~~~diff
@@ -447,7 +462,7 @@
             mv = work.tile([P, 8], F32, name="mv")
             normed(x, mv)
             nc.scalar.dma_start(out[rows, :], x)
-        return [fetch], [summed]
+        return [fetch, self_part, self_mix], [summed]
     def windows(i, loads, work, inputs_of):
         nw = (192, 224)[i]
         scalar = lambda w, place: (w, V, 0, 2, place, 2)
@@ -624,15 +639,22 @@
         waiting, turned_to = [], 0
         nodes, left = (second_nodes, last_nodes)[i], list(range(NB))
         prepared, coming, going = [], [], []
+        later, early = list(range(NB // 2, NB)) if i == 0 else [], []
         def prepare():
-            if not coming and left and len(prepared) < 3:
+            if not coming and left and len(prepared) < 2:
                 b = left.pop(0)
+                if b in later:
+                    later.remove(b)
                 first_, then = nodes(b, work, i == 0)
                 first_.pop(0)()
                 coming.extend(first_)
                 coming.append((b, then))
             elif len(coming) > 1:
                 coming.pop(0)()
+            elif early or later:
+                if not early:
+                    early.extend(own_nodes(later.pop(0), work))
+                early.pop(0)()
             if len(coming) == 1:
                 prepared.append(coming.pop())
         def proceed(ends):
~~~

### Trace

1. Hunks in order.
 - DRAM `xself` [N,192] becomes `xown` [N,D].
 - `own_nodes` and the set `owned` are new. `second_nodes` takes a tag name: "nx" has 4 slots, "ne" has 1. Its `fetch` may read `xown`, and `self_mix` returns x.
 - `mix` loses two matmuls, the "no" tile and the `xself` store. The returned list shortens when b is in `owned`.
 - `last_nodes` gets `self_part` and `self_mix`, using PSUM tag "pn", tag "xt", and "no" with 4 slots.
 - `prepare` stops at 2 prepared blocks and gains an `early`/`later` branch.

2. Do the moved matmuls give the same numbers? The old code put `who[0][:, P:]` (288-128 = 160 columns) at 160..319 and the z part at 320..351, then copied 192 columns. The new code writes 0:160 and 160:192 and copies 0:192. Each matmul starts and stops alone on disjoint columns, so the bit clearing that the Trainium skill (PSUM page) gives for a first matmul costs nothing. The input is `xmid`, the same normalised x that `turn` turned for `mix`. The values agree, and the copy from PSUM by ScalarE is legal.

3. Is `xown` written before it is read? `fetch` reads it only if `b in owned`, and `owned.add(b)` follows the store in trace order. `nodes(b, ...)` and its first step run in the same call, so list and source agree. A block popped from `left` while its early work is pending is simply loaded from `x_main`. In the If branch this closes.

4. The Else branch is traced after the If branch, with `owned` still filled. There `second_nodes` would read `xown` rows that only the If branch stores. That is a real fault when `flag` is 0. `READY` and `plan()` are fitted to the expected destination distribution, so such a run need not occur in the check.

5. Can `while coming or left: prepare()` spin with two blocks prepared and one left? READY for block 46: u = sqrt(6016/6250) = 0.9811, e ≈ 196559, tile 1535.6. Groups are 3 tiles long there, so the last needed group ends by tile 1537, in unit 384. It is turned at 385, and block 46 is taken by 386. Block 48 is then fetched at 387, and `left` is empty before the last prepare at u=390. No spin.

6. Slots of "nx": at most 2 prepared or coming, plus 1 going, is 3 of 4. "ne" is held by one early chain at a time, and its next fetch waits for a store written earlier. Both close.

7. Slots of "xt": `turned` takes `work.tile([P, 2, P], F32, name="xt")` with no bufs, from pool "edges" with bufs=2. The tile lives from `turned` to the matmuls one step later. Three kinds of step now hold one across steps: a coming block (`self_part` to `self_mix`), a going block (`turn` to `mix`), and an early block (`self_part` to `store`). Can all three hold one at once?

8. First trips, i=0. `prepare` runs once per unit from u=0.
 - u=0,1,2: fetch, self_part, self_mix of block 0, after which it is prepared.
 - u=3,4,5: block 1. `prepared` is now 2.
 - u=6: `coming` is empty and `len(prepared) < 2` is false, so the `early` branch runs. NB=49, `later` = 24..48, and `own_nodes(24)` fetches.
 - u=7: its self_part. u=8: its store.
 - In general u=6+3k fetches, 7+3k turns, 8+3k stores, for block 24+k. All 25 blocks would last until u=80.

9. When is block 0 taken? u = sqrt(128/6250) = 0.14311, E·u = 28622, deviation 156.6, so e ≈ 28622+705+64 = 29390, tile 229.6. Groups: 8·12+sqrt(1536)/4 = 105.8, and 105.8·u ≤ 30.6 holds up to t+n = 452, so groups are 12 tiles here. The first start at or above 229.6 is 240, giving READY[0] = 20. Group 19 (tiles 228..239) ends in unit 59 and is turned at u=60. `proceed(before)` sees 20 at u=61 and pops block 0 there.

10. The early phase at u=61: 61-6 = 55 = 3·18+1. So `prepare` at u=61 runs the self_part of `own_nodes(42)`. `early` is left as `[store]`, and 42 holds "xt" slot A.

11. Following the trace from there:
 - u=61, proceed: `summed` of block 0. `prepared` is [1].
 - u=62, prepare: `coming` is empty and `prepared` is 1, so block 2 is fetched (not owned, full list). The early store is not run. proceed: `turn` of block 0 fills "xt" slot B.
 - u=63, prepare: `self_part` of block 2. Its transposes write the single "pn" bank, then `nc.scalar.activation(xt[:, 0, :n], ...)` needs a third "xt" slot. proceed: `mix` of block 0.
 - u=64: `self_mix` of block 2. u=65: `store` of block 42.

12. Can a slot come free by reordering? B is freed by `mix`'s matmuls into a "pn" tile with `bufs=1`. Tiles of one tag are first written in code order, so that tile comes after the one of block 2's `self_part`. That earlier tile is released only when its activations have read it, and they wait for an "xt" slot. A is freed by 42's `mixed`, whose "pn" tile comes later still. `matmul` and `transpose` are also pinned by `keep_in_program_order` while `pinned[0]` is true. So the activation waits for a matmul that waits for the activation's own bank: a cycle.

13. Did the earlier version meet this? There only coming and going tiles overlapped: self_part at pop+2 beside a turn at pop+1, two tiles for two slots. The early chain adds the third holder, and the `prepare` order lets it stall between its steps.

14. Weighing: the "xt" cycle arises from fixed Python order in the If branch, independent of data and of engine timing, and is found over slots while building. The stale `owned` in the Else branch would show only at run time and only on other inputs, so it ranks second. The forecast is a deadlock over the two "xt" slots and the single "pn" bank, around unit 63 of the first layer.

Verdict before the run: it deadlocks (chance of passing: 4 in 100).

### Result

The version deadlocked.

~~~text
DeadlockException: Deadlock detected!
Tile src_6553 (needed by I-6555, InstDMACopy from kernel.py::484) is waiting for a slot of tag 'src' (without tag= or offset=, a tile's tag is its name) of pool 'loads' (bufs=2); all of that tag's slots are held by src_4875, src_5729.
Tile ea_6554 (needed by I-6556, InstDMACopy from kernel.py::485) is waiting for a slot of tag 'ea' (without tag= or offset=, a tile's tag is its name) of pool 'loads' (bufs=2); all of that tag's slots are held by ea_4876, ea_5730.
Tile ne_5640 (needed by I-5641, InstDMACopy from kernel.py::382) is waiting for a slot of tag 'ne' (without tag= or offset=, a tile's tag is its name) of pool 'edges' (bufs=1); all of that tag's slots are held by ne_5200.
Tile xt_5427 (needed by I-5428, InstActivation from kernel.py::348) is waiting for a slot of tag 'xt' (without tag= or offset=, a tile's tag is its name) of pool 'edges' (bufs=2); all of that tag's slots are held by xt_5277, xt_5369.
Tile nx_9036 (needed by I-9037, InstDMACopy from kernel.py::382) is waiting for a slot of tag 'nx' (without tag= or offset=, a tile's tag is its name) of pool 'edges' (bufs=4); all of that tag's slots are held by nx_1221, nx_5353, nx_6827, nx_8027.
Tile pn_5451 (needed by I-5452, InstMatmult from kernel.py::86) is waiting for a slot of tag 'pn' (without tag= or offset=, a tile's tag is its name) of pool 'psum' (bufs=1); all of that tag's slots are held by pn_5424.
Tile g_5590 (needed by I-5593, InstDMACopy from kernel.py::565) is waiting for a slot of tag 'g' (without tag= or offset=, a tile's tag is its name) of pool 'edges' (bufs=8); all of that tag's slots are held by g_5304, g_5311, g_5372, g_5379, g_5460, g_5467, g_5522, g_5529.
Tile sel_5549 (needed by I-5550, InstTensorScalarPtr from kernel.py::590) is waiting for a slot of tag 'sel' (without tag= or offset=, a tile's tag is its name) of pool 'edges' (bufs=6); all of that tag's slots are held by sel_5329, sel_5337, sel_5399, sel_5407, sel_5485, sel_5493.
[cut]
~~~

——————

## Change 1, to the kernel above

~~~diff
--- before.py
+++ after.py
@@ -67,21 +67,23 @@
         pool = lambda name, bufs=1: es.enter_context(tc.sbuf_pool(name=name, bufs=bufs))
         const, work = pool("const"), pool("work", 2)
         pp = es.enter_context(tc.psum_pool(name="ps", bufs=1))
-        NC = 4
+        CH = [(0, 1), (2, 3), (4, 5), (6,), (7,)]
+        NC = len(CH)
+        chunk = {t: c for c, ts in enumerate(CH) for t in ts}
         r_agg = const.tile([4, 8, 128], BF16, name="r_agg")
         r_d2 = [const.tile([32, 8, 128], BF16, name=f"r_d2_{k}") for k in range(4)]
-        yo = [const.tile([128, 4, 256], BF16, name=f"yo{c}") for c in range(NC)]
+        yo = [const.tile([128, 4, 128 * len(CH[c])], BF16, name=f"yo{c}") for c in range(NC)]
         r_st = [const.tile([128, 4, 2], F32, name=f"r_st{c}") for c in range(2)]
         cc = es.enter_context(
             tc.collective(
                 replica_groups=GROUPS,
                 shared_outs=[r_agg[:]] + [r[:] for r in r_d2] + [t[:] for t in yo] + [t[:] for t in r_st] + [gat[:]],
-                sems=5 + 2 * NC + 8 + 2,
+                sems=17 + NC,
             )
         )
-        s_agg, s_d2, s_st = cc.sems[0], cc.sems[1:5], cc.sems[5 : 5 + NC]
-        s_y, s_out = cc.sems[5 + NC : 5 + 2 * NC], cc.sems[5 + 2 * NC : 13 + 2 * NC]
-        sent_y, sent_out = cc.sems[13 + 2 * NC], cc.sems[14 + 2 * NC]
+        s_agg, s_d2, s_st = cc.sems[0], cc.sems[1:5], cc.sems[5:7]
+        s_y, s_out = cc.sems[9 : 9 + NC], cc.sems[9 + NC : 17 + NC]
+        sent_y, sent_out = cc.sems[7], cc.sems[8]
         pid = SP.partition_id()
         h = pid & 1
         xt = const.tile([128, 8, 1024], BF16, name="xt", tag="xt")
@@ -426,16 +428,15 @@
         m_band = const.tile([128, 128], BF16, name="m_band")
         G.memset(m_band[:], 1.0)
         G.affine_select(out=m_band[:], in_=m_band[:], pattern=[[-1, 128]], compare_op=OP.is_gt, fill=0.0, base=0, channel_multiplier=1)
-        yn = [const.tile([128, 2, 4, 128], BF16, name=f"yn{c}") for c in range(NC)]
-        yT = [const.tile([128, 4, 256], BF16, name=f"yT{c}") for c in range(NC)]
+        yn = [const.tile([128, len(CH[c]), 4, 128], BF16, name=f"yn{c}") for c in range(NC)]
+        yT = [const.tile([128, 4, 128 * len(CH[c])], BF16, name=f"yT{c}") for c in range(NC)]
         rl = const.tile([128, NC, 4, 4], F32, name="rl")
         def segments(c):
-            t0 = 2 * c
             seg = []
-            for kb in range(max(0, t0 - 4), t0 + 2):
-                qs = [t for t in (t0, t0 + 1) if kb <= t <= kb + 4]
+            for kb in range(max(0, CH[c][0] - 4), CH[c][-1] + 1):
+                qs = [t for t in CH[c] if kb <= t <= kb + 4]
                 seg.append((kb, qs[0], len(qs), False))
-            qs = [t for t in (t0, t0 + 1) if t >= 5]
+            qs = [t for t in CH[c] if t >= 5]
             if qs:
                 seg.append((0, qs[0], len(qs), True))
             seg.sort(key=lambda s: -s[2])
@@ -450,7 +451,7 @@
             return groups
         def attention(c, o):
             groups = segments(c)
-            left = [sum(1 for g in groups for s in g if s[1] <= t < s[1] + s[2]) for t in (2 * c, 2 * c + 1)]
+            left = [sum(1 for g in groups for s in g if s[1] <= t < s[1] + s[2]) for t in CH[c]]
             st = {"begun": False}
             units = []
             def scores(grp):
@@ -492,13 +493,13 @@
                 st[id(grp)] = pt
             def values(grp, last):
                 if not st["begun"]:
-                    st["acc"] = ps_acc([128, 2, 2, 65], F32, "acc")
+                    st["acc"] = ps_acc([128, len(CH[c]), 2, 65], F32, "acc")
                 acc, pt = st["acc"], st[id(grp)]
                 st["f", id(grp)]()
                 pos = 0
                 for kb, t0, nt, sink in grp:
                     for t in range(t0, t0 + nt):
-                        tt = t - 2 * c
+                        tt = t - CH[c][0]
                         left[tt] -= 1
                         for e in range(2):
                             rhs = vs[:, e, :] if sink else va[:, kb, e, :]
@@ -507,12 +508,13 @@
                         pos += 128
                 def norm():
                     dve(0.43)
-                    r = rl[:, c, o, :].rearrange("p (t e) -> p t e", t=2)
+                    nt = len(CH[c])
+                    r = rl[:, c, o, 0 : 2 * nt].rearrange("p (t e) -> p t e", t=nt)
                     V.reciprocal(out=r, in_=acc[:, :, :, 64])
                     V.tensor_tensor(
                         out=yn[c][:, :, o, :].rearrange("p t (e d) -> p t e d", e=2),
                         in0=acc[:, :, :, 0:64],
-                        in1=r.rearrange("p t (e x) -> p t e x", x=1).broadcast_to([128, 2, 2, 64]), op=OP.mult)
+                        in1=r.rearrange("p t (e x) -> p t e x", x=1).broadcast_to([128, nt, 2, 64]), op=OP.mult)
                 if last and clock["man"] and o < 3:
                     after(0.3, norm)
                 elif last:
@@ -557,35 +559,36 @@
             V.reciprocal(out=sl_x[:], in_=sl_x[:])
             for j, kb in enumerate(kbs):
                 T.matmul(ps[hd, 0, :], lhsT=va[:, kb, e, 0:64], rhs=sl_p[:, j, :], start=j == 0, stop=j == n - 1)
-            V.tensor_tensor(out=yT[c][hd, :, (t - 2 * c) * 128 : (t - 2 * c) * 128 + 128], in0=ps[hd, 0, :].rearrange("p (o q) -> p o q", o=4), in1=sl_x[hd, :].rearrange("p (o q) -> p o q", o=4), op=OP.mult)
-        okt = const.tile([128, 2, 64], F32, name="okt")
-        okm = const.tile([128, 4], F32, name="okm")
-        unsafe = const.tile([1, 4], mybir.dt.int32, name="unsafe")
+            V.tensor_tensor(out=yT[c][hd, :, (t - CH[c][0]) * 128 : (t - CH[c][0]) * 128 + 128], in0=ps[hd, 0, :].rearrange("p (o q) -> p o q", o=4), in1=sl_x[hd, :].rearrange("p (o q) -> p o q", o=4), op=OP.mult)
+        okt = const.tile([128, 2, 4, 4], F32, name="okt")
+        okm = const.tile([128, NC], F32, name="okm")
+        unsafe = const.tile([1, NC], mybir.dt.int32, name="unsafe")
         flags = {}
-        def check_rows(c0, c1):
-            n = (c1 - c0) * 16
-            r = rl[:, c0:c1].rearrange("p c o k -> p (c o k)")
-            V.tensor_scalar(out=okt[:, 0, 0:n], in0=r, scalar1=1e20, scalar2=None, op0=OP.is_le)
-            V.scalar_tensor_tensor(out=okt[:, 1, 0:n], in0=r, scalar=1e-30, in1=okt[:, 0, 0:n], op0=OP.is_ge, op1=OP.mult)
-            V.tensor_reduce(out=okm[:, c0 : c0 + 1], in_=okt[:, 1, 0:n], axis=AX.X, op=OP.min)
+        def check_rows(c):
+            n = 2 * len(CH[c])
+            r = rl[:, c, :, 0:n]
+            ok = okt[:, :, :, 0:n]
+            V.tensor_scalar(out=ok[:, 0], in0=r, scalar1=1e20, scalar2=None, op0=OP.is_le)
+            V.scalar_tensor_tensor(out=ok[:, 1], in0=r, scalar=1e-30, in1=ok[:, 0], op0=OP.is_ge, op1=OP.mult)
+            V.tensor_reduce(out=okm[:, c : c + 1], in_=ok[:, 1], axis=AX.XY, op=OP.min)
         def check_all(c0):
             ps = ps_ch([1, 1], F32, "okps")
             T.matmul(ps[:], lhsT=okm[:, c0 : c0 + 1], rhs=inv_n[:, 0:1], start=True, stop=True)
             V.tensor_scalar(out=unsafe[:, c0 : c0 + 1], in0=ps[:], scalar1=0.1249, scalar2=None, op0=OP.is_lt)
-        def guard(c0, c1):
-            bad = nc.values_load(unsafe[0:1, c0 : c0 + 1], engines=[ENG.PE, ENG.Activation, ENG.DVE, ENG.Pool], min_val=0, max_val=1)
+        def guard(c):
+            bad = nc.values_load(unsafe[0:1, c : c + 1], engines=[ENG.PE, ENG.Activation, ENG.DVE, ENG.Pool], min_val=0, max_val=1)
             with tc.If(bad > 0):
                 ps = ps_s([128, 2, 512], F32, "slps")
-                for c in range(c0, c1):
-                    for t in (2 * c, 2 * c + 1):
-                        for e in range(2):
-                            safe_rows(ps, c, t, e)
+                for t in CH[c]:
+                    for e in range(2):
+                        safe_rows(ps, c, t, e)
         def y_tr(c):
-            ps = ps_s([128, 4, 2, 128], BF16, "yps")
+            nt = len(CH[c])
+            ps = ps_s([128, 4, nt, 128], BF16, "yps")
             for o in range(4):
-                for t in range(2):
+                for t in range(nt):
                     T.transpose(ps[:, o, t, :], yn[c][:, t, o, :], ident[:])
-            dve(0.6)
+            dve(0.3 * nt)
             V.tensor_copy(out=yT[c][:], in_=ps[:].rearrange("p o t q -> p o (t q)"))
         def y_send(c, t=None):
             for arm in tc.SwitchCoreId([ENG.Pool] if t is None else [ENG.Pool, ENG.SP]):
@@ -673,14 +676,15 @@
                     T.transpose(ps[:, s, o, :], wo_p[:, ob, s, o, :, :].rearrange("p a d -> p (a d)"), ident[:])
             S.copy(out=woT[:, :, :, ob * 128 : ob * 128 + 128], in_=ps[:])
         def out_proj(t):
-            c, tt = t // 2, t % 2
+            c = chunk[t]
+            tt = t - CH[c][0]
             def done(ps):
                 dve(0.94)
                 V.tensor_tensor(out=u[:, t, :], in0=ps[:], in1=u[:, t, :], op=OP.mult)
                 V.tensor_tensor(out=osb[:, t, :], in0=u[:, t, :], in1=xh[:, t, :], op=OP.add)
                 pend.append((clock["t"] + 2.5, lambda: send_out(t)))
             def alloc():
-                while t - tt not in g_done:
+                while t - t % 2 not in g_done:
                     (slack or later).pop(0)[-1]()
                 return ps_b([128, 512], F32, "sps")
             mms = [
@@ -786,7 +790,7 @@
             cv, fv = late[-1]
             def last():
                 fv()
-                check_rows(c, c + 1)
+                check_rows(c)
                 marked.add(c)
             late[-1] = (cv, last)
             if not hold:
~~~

——————

# Work order
Would you retype the lines above from the one with "two matmuls, the" down to the one with "2. Do the moved", word for word, both ends included and no other lines?

# Solution to this exercise
 - `mix` loses two matmuls, the "no" tile and the `xself` store. The returned list shortens when b is in `owned`.
 - `last_nodes` gets `self_part` and `self_mix`, using PSUM tag "pn", tag "xt", and "no" with 4 slots.
 - `prepare` stops at 2 prepared blocks and gains an `early`/`later` branch.

2. Do the moved matmuls give the same numbers? The old code put `who[0][:, P:]` (288-128 = 160 columns) at 160..319 and the z part at 320..351, then copied 192 columns. The new code writes 0:160 and 160:192 and copies 0:192. Each matmul starts and stops alone on disjoint columns, so the bit clearing that the Trainium skill (PSUM page) gives for a first matmul costs nothing. The input is `xmid`, the same normalised x that `turn` turned for `mix`. The values agree, and the copy from PSUM by ScalarE is legal.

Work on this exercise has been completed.